In another Phase II study, for patients who were selected based on MAGE-A3 antigen status, the relative risk of cancer recurrence was reduced by 43 percent over those receiving placebo.
In previous clinical trials, commonly reported adverse events were mild local or systemic reactions observed within the 24 hours of injection. Out of 182 patients enrolled in the study, two were withdrawn due to adverse events possibly related to the MAGE-A3 treatment.
When GSK began recruiting patients for the Phase III MAGRIT trial last year, it said it was using Response Genetics' genetic screening services [see PGx Reporter 01-30-2008].
Although the agreement between GSK and Response Genetics does not extend to commercial development of a diagnostic, Response Genetics is still providing genetic screening services for GSK's clinical trials for MAGE-A3 ASCI.
"The GSK-Response Genetics collaboration is ongoing, and RGI is continuing to support GSK’s MAGRIT trial by assessing MAGE-A3 gene expression in enrolled patients," Kathy Danenberg, Response Genetics CEO, told Pharmacogenomics Reporter this week.
According to a spokesperson for Abbott, GSK evaluated potential partners for diagnostic development based on a number of criteria, including experience navigating FDA regulations, capabilities to handle large-scale kit manufacturing, distribution, and implementation in a laboratory network.
So, while Response Genetics was "short listed" by GSK as a potential diagnostics partner, when it came to developing a commercial assay, GSK ultimately picked Abbott, a 72,000-employee multi-national healthcare company, over Response Genetics, a 50-person, Los Angeles-based diagnostics firm.
"Abbott was chosen as a partner to develop the assay as its proposal fulfilled the key selection criteria," the Abbott spokesperson said. "In particular, the m2000 system, the instrument on which the test will be run, has already obtained [FDA] regulatory approval and [the company has] the ability to fulfill the regulatory requirements for a commercial test."

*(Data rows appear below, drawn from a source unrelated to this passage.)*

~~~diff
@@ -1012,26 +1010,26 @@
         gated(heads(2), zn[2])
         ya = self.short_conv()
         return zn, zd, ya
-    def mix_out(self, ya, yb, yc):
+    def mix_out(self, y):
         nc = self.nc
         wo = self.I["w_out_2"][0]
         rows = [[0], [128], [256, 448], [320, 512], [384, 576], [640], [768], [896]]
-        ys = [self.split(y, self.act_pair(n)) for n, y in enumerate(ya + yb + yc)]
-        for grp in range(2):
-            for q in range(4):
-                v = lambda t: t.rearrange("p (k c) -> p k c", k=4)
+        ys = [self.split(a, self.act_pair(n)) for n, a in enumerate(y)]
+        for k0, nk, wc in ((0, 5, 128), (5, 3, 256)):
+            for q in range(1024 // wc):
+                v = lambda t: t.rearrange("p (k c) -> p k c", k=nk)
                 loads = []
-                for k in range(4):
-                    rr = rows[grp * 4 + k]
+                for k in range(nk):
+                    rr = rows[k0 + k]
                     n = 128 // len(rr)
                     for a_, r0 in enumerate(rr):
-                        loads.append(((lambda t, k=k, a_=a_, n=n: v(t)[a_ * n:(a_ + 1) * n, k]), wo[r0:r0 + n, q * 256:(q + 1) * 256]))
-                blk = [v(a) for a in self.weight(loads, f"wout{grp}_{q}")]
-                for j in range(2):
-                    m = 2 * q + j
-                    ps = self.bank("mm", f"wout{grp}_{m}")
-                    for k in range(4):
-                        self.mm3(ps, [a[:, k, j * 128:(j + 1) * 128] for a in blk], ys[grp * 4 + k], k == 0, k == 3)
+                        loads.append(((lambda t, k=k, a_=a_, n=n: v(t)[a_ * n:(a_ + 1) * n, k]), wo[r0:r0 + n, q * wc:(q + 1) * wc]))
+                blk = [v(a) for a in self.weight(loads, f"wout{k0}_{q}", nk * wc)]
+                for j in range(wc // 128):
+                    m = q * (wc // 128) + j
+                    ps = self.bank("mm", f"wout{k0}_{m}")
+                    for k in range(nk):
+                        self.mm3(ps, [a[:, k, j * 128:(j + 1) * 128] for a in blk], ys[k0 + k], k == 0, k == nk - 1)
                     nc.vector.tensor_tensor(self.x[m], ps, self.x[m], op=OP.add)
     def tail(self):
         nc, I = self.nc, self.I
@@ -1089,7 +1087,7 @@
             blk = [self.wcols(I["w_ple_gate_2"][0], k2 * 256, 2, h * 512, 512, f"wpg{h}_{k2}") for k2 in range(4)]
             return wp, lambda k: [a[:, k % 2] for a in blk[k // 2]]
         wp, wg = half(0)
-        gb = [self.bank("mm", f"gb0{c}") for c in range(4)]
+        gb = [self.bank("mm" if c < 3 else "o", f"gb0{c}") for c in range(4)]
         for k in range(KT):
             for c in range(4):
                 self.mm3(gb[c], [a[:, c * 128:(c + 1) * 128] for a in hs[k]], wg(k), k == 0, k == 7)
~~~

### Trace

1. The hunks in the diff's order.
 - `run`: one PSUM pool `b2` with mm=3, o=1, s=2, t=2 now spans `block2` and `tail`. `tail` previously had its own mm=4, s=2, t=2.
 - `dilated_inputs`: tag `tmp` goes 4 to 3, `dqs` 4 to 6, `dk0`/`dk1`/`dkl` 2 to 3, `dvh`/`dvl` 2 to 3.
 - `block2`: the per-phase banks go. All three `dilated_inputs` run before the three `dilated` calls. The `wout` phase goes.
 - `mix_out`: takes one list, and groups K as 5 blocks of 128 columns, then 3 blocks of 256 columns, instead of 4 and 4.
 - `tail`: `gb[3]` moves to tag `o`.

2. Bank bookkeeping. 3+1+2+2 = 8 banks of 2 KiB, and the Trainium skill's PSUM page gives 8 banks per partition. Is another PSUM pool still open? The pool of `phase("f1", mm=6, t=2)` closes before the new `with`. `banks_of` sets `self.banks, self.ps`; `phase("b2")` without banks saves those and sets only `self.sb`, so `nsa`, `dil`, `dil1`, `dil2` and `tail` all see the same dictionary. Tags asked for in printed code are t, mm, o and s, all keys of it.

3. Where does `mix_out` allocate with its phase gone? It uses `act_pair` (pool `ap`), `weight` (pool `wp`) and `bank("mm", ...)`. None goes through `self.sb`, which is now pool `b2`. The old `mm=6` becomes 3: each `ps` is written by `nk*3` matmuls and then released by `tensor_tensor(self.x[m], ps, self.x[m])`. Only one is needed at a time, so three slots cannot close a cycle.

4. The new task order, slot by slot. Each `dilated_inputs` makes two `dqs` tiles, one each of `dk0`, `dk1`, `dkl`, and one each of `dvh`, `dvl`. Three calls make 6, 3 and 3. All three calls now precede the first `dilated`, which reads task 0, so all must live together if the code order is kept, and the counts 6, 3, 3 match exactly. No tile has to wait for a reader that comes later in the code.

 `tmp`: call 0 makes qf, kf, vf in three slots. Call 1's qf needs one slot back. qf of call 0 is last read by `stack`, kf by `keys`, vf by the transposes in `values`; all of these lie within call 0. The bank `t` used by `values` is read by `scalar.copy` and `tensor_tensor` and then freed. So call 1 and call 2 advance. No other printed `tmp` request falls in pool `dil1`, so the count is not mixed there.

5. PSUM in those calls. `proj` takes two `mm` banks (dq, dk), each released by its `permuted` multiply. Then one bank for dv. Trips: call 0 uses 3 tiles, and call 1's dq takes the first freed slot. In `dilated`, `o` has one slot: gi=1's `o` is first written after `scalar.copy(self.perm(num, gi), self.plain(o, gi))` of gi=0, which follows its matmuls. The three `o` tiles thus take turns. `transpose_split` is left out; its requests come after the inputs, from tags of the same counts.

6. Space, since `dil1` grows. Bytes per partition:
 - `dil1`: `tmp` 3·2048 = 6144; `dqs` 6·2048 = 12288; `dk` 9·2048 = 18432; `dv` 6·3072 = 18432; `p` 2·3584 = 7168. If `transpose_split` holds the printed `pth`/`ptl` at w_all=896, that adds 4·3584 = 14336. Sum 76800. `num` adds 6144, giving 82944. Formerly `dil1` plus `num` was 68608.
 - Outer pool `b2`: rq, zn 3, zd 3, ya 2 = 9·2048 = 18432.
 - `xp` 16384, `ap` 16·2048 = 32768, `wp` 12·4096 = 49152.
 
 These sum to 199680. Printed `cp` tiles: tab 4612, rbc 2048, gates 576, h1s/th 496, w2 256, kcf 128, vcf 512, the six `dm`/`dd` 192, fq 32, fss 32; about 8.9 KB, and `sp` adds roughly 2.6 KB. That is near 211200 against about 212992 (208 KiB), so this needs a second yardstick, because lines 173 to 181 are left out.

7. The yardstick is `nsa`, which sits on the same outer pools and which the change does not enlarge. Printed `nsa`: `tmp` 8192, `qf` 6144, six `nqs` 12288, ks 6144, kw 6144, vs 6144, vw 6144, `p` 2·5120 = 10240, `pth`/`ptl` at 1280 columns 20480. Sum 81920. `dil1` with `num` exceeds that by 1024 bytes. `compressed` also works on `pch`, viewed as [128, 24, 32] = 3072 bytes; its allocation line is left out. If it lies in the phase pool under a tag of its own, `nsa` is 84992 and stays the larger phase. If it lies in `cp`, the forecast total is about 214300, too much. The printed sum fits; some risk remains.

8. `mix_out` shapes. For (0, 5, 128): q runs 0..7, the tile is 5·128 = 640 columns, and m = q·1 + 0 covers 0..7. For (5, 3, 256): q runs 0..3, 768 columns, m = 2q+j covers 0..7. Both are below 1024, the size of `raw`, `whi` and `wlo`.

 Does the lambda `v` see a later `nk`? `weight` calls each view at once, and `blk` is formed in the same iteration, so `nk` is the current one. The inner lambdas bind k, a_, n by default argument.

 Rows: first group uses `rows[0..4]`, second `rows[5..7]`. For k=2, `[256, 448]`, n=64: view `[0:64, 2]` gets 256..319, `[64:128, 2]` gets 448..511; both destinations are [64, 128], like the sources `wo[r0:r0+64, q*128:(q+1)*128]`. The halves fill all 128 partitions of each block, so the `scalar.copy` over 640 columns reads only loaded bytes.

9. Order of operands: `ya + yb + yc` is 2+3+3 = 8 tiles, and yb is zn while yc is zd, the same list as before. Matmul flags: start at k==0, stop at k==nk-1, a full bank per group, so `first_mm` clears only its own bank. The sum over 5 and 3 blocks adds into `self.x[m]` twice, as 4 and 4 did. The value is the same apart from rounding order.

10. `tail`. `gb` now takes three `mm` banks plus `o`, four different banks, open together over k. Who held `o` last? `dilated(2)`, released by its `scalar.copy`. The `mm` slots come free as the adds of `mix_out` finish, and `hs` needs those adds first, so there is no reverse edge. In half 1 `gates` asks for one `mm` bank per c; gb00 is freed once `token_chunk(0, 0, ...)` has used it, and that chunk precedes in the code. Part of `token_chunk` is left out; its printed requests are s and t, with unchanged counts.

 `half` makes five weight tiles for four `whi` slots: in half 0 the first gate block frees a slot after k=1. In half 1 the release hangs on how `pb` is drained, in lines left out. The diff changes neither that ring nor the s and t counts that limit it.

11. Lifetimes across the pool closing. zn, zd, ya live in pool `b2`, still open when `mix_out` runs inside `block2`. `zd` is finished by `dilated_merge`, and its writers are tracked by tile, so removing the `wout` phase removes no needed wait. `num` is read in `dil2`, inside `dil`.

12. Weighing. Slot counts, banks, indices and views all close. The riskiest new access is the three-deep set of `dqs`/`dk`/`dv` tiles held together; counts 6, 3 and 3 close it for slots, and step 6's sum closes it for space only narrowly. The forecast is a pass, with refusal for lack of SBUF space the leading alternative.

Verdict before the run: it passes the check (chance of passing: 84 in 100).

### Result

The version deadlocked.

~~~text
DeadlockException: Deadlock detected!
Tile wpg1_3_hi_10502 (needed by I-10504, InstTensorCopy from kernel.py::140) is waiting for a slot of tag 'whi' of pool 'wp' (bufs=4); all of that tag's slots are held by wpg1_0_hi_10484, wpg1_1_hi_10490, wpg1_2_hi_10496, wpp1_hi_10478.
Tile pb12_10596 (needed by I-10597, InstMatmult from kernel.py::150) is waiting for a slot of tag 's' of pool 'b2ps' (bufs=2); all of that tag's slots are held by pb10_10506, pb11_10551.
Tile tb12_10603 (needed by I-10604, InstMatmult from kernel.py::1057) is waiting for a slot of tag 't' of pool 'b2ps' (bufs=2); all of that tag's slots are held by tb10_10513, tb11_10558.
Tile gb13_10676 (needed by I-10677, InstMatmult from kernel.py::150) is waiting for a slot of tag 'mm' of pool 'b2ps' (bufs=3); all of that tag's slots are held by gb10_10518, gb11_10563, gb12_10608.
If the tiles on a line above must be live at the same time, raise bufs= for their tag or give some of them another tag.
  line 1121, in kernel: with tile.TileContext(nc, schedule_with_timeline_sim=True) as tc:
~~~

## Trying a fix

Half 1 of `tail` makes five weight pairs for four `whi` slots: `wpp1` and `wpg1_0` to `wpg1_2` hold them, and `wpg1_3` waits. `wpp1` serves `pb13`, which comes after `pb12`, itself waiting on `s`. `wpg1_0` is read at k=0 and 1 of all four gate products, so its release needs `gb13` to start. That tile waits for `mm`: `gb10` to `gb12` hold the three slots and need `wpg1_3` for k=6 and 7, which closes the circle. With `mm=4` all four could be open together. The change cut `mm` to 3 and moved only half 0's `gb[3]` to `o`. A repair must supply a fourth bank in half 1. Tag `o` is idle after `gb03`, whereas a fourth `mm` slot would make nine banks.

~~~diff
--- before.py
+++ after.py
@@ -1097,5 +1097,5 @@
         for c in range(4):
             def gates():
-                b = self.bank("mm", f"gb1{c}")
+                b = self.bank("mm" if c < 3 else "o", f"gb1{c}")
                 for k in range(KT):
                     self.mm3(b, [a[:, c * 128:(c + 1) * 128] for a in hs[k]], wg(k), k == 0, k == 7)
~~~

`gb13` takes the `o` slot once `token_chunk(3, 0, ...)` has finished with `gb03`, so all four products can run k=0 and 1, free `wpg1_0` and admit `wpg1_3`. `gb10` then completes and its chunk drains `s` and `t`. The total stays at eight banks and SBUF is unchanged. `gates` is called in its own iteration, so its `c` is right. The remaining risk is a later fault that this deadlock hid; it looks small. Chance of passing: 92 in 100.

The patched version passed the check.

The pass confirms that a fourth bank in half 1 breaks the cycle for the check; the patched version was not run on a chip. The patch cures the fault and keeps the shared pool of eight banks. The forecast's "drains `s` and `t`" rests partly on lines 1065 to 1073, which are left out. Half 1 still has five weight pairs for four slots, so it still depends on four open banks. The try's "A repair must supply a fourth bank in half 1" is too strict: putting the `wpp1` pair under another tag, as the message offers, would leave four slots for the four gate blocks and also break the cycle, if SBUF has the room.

Although the details of GSK's deal with Abbott are not known, working with a larger company means the regulatory, marketing, and development costs for the diagnostic will be more evenly split among the partners.
In contrast, large pharma companies that work with smaller diagnostics firms to develop companion diagnostics for their products generally have to shoulder the brunt of the development and marketing costs.
For instance, in using Monogram to develop the companion diagnostic tests for the HIV drug Selzentry, Pfizer took over global distribution for the test and invested $25 million in the diagnostics company [see PGx Reporter 05-10-2006].
With Response Genetics conducting genetic screening in clinical trials for MAGE-A3 ASCI, it is not immediately clear whether Abbott will have to run separate clinical trials to validate the commercial assay it is developing for the drug.
An Abbott spokesperson did not disclose the research and clinical development milestones for the diagnostic.